Como insinúa esta valoración, no tiene un liderazgo establecido, este es mínimo e informal. Son sociedades igualitarias (actividades grupales, planes conjuntos, decisiones sin foco de autoridad o influencia).

Pero la edad y las capacidades especiales confieren respeto, y la opinión de una persona respetada influye a la hora de tomar una decisión. Este “liderazgo” es en gran medida específico de un contexto, como una partida de caza en concreto, y que no se extiende de manera general a los asuntos del campamento. La mayoría de las decisiones tomadas por el grupo se toman por consenso, son en gran medida informales y se alcanzan a través de una larga discusión que concierne a todos.

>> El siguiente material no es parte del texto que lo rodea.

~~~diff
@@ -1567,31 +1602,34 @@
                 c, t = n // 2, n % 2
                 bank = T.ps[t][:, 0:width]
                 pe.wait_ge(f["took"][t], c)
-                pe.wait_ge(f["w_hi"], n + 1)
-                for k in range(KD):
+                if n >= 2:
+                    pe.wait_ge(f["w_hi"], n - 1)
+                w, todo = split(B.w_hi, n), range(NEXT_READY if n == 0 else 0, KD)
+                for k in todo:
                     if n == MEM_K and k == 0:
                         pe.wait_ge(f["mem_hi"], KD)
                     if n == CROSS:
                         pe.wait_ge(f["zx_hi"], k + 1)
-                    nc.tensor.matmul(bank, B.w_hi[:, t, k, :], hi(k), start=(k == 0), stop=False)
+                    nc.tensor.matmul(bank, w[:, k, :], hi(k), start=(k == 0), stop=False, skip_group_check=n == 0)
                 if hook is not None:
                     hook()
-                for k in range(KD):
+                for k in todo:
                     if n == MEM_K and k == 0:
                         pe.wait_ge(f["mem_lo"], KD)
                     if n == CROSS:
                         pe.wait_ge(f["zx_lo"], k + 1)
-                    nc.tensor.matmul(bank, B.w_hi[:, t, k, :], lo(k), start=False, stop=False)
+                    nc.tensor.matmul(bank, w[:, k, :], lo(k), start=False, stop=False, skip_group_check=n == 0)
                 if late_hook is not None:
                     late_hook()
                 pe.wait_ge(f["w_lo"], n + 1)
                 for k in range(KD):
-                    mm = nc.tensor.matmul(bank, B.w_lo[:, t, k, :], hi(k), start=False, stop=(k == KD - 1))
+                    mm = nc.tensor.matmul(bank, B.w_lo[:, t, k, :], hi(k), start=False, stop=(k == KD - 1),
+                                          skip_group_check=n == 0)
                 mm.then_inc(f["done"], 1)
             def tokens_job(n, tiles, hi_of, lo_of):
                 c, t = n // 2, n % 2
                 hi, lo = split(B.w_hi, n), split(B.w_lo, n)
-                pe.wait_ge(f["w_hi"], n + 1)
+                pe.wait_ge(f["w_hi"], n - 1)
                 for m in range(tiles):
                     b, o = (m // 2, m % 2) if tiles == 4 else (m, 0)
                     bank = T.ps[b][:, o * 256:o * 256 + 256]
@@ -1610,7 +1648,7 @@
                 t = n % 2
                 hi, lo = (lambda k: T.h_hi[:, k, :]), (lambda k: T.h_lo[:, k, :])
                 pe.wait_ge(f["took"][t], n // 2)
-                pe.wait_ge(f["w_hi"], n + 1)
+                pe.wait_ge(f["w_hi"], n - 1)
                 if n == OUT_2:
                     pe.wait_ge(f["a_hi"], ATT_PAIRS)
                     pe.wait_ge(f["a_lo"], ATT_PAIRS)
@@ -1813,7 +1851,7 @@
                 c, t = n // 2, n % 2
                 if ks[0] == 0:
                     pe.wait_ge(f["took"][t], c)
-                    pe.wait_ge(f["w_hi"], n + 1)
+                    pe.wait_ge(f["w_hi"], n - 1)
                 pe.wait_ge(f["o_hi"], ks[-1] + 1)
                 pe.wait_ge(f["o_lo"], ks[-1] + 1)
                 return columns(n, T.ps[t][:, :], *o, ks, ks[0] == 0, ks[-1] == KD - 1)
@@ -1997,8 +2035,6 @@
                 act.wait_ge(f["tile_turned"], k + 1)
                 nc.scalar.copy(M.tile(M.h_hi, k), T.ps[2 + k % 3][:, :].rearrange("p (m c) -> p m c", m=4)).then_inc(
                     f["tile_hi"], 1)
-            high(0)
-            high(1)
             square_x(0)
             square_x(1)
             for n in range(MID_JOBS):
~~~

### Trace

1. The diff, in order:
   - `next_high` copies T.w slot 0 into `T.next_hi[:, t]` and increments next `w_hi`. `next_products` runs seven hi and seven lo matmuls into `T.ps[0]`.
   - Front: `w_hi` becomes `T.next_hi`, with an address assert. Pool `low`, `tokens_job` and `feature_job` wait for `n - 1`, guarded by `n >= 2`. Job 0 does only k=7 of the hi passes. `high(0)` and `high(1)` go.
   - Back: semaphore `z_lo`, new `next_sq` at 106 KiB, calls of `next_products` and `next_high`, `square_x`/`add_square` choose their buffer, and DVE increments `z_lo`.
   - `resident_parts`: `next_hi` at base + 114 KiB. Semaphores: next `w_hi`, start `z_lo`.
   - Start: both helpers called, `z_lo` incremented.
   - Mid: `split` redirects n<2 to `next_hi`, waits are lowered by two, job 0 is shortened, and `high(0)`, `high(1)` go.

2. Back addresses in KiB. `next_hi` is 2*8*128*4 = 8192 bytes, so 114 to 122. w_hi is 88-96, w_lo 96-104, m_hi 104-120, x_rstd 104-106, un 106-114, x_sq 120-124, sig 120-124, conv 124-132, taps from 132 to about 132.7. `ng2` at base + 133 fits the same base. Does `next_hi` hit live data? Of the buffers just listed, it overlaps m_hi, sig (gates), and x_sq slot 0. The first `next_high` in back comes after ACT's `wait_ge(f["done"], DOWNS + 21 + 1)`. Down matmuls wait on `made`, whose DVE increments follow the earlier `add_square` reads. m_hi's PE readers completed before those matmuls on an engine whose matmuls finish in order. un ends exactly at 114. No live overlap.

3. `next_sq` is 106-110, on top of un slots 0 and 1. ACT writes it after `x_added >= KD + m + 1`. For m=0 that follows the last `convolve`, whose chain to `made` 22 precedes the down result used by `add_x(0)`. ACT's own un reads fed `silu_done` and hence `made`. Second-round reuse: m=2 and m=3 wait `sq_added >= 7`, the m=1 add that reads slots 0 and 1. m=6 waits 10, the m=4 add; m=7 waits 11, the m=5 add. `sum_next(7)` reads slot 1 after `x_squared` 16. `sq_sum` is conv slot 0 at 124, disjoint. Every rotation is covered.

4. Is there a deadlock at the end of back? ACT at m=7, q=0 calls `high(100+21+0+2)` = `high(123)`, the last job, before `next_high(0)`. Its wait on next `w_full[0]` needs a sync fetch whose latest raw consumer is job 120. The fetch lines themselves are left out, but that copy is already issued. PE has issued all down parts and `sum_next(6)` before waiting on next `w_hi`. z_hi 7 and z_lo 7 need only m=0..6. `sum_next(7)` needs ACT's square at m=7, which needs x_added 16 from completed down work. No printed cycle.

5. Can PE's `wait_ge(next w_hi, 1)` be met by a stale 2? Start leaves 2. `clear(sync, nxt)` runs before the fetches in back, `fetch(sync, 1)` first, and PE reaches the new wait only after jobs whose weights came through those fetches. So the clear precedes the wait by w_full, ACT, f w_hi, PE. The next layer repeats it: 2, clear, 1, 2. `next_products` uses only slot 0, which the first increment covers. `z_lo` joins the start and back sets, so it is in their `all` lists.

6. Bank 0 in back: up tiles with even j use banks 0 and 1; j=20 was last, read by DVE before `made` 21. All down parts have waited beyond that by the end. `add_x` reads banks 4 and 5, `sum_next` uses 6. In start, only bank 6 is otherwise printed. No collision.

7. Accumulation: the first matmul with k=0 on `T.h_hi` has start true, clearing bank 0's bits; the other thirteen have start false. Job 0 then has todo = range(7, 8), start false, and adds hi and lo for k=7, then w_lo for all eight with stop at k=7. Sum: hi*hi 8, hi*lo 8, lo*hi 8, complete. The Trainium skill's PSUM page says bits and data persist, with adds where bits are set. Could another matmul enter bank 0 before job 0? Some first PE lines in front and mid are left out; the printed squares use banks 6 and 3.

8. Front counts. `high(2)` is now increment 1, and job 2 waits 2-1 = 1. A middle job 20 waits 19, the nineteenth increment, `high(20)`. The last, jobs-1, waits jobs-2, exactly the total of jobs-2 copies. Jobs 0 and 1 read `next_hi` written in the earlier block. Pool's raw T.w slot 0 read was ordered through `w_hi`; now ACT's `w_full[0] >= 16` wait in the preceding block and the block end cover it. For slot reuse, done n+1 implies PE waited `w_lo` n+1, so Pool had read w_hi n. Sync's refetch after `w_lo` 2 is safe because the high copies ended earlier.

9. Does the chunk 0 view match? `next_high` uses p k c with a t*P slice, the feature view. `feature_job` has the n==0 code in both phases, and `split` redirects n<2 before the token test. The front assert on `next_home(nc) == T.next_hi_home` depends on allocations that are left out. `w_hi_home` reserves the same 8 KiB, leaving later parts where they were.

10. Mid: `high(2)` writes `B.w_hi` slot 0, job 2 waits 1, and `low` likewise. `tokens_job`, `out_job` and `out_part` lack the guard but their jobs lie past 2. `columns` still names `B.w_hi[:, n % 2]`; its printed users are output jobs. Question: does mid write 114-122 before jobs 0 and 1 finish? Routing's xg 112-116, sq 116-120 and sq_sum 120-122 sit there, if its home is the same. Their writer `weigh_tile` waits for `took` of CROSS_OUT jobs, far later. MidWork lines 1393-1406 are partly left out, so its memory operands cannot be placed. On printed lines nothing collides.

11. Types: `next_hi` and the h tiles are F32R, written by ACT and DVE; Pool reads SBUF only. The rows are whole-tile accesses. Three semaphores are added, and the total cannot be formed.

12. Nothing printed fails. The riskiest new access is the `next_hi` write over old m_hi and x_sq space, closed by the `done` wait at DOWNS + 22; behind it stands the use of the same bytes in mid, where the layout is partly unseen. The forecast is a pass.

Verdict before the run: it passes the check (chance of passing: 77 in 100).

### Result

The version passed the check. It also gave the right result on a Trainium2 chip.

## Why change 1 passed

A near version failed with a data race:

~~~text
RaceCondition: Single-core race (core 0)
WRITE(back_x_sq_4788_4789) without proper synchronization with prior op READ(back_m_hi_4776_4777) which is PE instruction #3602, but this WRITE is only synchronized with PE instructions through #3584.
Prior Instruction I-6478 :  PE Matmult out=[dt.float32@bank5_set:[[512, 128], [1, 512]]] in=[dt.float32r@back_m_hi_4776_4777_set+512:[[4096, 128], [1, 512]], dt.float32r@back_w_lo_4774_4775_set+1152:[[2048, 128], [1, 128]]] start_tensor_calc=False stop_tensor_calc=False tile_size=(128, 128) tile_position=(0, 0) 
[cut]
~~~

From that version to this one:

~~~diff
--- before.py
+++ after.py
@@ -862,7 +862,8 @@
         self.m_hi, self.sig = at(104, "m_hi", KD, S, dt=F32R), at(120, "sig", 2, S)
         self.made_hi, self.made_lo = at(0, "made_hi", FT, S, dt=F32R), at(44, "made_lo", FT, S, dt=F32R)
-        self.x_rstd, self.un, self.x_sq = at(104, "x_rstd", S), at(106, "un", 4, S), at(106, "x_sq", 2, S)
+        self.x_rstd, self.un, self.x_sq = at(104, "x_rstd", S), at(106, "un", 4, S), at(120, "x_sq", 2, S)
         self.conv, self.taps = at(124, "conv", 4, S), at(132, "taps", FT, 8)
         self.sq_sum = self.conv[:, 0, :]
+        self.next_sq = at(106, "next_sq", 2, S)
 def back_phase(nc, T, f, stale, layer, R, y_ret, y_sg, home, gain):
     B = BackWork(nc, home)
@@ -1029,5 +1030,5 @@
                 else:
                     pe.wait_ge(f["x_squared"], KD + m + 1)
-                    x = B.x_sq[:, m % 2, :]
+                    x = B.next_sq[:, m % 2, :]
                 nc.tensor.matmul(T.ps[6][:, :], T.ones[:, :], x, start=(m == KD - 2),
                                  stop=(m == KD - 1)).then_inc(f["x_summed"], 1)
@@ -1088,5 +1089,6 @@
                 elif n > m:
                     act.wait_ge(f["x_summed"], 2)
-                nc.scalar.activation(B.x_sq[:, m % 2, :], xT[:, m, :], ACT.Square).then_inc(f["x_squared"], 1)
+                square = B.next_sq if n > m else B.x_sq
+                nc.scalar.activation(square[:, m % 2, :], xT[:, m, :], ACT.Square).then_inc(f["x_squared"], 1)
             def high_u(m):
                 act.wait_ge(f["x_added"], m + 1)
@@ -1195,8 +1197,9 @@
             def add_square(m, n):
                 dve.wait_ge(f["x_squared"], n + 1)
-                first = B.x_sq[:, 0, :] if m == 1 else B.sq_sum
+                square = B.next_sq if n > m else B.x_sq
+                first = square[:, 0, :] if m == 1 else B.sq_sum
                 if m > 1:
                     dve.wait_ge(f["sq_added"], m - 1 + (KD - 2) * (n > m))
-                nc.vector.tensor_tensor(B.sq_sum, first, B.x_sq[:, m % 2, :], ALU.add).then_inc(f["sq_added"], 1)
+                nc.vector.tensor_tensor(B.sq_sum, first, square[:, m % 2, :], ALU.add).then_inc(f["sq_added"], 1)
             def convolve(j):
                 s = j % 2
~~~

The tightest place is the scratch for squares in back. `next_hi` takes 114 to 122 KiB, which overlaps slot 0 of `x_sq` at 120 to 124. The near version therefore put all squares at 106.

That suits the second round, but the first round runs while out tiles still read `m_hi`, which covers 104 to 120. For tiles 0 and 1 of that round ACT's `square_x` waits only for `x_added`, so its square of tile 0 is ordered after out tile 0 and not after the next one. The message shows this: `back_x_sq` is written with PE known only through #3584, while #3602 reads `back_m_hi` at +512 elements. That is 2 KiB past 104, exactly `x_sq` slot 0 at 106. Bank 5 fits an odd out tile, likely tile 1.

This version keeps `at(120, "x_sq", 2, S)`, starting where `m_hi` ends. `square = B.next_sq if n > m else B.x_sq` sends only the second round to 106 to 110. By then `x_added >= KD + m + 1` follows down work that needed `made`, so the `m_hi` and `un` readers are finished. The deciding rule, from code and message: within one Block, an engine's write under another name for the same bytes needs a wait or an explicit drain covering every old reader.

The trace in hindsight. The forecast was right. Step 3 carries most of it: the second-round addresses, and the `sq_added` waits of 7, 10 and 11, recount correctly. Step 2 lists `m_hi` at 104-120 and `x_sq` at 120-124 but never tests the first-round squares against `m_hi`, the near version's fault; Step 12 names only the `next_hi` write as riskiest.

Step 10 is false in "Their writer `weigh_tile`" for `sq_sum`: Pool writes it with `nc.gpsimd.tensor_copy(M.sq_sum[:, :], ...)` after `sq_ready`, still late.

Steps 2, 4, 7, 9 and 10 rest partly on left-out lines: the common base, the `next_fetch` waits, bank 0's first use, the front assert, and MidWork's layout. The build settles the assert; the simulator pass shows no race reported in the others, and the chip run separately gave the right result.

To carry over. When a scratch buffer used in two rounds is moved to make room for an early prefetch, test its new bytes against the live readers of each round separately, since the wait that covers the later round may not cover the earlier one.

Los ¡Kung viven ahora en un mundo transformado por la invasión y la incorporación de sociedades y economías externas (ganaderos herero, que dan acceso al empleo y bienes externos, y que también cambian el medio externo). Se han sedentarizado. Lamentablemente algunas de sus habilidades, como seguir un rastro los ha hecho valiosos párale ejército, y su fama como resultado de la película de éxito “Los dioses deben estar locos” los convirtió en otra atracción turística.

Para ser culturas sin lazos históricos y en extremos opuestos de la tierra, los shoshón y los ¡kong son notablemente similares. Regiones marginales para la agricultura y ganadería, y como resultado la caza y recolección continuaron siendo el modo de subsistencia básico hasta el pasado reciente. En ambos casos la población es escasa y está muy dispersa, y ambas economías de subsistencia, esencialmente pragmáticas, seleccionan entre posibles recursos alimentarios.

Sin embargo existen diferencias que reflejan contrastes específicos en sus medios naturales.. Por ejemplo el almacenaje en los shoshón, acuerdos recíprocos en campamentos en los ¡kong. Los unos son una sociedad dicotomizada, desmembrada en familias que recolectan los recursos vegetales y que se concentran fugazmente para cazar en grupo. Los otros representan una posición intermedia más estable.